Lewis Bedford

Personal information
- Full name: Lewis Bedford
- Date of birth: 26 May 1899
- Place of birth: Castle Bromwich, England
- Date of death: 29 June 1966 (aged 67)
- Place of death: Birmingham, England
- Height: 5 ft 6+1⁄2 in (1.69 m)
- Position: Outside forward

Senior career*
- Years: Team / Apps / (Gls)
- 1920–1922: West Bromwich Albion / 3 / (0)
- 1922–1925: Walsall / 97 / (5)
- 1925–1926: Sheffield Wednesday / 11 / (2)
- 1926–1927: Walsall / 23 / (6)
- 1927–1928: Nelson / 32 / (7)
- 1928: Walsall / 16 / (1)
- 1928–1929: Luton Town / 49 / (15)
- 1929–1931: Walsall / 6 / (1)
- Total:  / 237 / (37)

= Lewis Bedford (footballer) =

English footballer (1899–1966)

Lewis Bedford (26 May 1899 – 29 June 1966) was an English professional footballer who played as an outside forward. He started his career with West Bromwich Albion, whom he joined as an amateur in November 1920. In March 1921, Bedford signed professional terms with the club but made only three senior appearances for the side before joining Walsall in 1922. In the first of four spells with Walsall, Bedford played 97 league matches before joining Sheffield Wednesday in August 1925 for a transfer fee of £575 (£ as of ). He scored 2 goals in 11 appearances for the Hillsborough outfit as they won the Football League Second Division at the end of the 1925–26 campaign.

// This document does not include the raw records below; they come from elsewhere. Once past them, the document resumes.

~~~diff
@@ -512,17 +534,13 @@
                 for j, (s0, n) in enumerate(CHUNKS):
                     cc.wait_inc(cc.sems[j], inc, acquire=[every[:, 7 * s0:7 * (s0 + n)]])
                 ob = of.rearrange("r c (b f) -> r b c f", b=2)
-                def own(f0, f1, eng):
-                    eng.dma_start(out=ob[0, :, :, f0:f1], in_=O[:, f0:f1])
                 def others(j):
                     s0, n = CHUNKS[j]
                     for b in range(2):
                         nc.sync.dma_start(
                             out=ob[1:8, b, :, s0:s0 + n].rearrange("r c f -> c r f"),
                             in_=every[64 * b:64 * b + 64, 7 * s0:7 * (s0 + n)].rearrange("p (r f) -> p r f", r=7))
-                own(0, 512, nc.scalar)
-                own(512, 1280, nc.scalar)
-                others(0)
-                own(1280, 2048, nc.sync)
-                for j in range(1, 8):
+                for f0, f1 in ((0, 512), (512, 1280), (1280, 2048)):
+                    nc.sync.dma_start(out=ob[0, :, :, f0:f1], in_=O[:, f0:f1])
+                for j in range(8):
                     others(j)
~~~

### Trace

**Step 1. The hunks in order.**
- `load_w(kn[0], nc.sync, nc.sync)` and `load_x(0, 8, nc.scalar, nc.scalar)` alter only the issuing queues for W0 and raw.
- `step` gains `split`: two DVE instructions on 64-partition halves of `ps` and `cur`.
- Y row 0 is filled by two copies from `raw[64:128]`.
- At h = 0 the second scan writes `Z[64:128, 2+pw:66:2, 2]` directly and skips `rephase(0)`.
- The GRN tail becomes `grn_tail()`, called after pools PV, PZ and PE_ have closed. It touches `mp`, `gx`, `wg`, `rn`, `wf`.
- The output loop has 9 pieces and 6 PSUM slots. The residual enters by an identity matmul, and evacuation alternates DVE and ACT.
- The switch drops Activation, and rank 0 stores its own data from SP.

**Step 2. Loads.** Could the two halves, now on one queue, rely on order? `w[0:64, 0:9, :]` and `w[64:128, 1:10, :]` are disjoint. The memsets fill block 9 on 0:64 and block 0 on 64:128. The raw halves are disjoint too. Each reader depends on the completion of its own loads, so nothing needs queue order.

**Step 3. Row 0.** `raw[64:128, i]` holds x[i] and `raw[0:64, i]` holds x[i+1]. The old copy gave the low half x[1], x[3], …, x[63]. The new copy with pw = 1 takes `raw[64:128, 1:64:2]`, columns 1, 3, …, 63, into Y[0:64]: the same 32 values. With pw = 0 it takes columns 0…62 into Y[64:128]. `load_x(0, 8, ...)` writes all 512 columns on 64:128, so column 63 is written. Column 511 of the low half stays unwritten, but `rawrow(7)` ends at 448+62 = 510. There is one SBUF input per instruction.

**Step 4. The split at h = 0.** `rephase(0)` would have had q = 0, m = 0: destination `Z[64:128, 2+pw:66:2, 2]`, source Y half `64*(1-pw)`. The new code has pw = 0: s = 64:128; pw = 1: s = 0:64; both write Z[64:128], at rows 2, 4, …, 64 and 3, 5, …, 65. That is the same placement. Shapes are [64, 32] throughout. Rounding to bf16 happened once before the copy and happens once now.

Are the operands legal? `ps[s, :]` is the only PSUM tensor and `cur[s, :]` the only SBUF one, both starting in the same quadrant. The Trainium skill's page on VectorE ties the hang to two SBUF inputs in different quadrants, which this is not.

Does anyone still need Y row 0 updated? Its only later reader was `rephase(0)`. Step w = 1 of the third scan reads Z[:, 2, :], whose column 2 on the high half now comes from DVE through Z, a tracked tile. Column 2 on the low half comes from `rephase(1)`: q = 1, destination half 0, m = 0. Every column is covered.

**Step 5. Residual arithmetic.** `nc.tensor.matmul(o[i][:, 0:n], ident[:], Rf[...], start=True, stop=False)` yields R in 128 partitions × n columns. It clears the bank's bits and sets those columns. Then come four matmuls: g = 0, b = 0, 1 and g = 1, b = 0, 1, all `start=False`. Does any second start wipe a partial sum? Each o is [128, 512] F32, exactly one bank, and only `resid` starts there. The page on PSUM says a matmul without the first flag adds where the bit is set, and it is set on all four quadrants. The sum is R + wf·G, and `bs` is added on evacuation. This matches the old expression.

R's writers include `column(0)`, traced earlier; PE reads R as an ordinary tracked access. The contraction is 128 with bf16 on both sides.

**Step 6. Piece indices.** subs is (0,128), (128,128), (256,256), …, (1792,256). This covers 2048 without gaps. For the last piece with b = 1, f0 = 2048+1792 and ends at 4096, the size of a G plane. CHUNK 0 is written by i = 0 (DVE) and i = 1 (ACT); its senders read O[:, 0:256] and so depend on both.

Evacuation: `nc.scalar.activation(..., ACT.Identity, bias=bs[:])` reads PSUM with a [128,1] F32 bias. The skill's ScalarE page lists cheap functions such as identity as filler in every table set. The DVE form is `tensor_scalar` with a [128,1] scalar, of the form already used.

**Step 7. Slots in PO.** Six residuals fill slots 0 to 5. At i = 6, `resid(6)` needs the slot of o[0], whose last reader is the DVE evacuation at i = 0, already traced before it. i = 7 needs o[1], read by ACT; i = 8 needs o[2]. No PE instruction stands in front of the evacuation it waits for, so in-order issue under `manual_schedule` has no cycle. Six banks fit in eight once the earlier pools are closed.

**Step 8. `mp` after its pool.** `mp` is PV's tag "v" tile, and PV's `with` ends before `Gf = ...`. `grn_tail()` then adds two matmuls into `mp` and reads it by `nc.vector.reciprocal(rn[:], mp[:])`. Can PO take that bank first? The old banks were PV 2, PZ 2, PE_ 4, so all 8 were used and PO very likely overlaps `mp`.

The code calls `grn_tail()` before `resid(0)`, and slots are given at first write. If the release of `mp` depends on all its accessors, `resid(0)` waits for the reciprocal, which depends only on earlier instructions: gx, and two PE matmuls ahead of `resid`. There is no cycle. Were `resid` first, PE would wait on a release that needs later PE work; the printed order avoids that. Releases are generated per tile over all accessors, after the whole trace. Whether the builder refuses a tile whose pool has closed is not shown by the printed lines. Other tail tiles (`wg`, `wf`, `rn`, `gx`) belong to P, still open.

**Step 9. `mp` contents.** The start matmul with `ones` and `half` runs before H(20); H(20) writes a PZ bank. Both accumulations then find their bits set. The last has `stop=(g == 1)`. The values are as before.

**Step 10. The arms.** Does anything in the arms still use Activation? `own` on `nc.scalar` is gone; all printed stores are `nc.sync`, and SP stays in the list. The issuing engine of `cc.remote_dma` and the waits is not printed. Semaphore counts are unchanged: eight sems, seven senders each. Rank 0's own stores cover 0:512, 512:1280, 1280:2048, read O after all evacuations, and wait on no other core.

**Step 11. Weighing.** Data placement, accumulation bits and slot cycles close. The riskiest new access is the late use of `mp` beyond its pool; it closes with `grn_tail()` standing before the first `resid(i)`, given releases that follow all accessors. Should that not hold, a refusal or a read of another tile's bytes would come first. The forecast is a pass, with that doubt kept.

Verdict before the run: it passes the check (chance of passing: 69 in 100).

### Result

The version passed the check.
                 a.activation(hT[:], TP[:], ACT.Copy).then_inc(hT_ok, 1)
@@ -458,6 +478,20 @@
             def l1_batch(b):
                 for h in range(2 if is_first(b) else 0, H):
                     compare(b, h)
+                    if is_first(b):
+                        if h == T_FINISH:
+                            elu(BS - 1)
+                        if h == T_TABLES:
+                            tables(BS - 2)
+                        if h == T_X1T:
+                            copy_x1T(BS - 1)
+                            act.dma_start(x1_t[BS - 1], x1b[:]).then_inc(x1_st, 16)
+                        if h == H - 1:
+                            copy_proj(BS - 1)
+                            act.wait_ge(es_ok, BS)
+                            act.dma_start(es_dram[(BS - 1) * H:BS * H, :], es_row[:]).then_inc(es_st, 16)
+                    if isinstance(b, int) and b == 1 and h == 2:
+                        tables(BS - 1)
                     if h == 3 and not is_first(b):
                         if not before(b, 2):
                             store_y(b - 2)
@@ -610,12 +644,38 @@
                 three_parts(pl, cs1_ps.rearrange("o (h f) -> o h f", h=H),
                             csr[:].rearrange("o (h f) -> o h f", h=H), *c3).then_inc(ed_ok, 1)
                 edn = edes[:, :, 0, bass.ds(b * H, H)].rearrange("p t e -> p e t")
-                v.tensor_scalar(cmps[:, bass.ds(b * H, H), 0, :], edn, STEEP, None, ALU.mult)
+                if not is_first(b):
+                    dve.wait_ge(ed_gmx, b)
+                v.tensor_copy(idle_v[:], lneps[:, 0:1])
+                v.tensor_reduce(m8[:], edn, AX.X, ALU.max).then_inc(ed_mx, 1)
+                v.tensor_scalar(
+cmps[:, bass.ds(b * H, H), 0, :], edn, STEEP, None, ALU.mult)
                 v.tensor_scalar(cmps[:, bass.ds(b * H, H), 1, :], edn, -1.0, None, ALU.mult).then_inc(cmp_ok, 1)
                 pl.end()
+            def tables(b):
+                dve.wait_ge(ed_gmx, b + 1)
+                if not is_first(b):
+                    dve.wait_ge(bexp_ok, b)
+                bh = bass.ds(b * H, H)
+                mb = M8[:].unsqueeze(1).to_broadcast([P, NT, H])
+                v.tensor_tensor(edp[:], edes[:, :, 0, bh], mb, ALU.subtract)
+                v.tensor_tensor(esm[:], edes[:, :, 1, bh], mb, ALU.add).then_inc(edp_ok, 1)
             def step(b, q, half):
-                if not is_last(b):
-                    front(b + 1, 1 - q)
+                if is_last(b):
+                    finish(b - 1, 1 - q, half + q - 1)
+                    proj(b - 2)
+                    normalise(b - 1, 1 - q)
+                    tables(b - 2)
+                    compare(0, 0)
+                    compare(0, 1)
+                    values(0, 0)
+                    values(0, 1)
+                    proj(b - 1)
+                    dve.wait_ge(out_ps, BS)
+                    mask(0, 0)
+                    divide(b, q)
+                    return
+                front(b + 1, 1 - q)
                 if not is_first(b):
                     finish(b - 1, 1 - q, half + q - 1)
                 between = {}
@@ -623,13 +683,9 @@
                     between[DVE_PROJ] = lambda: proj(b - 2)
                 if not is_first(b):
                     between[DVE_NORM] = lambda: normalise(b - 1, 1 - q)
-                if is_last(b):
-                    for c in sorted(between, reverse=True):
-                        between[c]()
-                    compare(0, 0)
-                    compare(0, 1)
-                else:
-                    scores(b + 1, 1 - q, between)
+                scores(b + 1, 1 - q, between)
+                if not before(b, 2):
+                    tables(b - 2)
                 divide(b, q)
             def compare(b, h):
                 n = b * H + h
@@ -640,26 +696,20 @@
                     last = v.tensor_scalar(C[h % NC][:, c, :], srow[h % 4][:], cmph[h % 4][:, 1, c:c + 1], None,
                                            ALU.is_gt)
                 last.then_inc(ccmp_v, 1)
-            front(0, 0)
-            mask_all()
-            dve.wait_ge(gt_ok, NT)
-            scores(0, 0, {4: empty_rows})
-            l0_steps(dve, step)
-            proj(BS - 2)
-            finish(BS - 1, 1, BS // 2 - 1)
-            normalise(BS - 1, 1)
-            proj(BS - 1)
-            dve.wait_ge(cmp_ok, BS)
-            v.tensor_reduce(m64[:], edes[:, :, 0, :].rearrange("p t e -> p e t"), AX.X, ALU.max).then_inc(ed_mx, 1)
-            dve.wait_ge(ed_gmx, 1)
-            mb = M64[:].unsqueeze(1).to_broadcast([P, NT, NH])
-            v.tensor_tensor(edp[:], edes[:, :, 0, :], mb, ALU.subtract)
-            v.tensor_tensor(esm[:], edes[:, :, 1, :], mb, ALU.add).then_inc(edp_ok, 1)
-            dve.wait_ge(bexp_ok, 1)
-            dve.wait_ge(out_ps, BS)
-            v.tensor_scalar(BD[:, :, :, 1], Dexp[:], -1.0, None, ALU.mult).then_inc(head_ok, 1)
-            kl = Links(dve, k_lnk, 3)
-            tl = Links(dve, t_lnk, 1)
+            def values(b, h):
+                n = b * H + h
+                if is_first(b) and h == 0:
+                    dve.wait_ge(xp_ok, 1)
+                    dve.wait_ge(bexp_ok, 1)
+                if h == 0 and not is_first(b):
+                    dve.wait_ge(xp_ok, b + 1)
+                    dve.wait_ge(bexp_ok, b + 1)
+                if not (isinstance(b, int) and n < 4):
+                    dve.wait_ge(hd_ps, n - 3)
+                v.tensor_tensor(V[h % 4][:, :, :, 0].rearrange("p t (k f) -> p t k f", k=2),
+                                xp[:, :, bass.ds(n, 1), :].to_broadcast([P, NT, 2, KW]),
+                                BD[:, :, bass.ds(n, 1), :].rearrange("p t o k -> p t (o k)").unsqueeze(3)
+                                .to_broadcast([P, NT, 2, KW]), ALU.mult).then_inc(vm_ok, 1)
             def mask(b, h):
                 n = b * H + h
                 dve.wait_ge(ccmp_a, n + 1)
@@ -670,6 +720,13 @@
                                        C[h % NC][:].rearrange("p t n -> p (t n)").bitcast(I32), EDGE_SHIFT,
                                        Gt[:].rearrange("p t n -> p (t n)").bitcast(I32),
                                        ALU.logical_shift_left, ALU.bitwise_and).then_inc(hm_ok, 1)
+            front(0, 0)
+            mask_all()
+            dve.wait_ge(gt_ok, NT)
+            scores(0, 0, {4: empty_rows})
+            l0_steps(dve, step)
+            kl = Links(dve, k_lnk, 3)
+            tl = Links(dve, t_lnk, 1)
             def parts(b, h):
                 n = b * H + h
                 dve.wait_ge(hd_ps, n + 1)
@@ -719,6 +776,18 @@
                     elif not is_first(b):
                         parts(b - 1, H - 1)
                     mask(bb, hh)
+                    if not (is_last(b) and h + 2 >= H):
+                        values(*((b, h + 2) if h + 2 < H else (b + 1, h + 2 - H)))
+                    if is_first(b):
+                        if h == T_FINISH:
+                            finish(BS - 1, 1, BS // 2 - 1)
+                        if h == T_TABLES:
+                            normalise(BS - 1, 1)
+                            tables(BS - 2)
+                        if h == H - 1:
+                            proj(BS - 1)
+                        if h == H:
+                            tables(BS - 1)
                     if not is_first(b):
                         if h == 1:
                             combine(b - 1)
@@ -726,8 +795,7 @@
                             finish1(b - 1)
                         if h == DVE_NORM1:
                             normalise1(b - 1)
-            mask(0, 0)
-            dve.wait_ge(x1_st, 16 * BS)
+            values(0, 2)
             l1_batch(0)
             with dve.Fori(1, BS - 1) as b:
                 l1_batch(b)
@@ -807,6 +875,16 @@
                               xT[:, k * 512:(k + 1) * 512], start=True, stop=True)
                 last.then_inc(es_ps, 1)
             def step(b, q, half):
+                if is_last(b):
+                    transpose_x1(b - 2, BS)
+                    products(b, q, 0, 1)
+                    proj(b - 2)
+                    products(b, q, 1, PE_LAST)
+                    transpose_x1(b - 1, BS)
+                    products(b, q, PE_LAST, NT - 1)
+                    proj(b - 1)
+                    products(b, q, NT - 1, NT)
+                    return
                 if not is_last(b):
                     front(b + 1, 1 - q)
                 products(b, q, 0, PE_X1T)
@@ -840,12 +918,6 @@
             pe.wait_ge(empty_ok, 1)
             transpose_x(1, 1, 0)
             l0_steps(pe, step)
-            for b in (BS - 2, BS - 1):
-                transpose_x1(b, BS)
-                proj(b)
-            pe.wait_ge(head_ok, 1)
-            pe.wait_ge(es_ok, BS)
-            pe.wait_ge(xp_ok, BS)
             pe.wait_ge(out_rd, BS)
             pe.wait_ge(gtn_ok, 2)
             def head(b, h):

In the summer of 1926, Bedford returned to Walsall for a fee of £200 (£ as of ). He played a total of 26 matches and scored 3 goals for the side before moving to Football League Third Division North rivals Nelson midway through the season. He made his Nelson debut on 12 March 1927, scoring twice in the 7–0 victory away at Accrington Stanley. Bedford kept his place in the team for the remainder of the campaign, and added to his goal tally with strikes against Barrow and Chesterfield. He remained the club's first-choice outside left going into the 1927–28 season and scored the winning goal in a 2–1 win away at Southport on 17 September. Bedford lost his starting berth following the 1–9 defeat to Bradford City, Nelson's heaviest defeat during their ten seasons in the Football League, on 12 November 1927. He was recalled to the side three matches later, and scored his last Nelson goal in the 1–1 draw with Tranmere Rovers on 27 December. His last appearance for the Seedhill club came two games later, in the 1–6 loss to Crewe Alexandra on 1 January 1928.

The following month, Bedford returned to Walsall for a third spell with the club. His stay was short however, as he scored once in 16 league matches before moving to Luton Town two months later. While at Luton, he played alongside fellow former Nelson players John Black and Harry Abbott, and enjoyed the most prolific goal-scoring period of his professional career, netting 15 goals in 49 appearances for the Bedfordshire club. In December 1929, he moved back to Walsall for a fourth and final time, but did not feature regularly for the first team. He was restricted to six league matches before leaving in 1931 to move into non-league football with the Bloxwich Strollers. Bedford went on to play amateur football until the age of 40, eventually retiring in June 1940 following a spell with Walsall Wood. After football, he worked as a foreman for a mineral water company.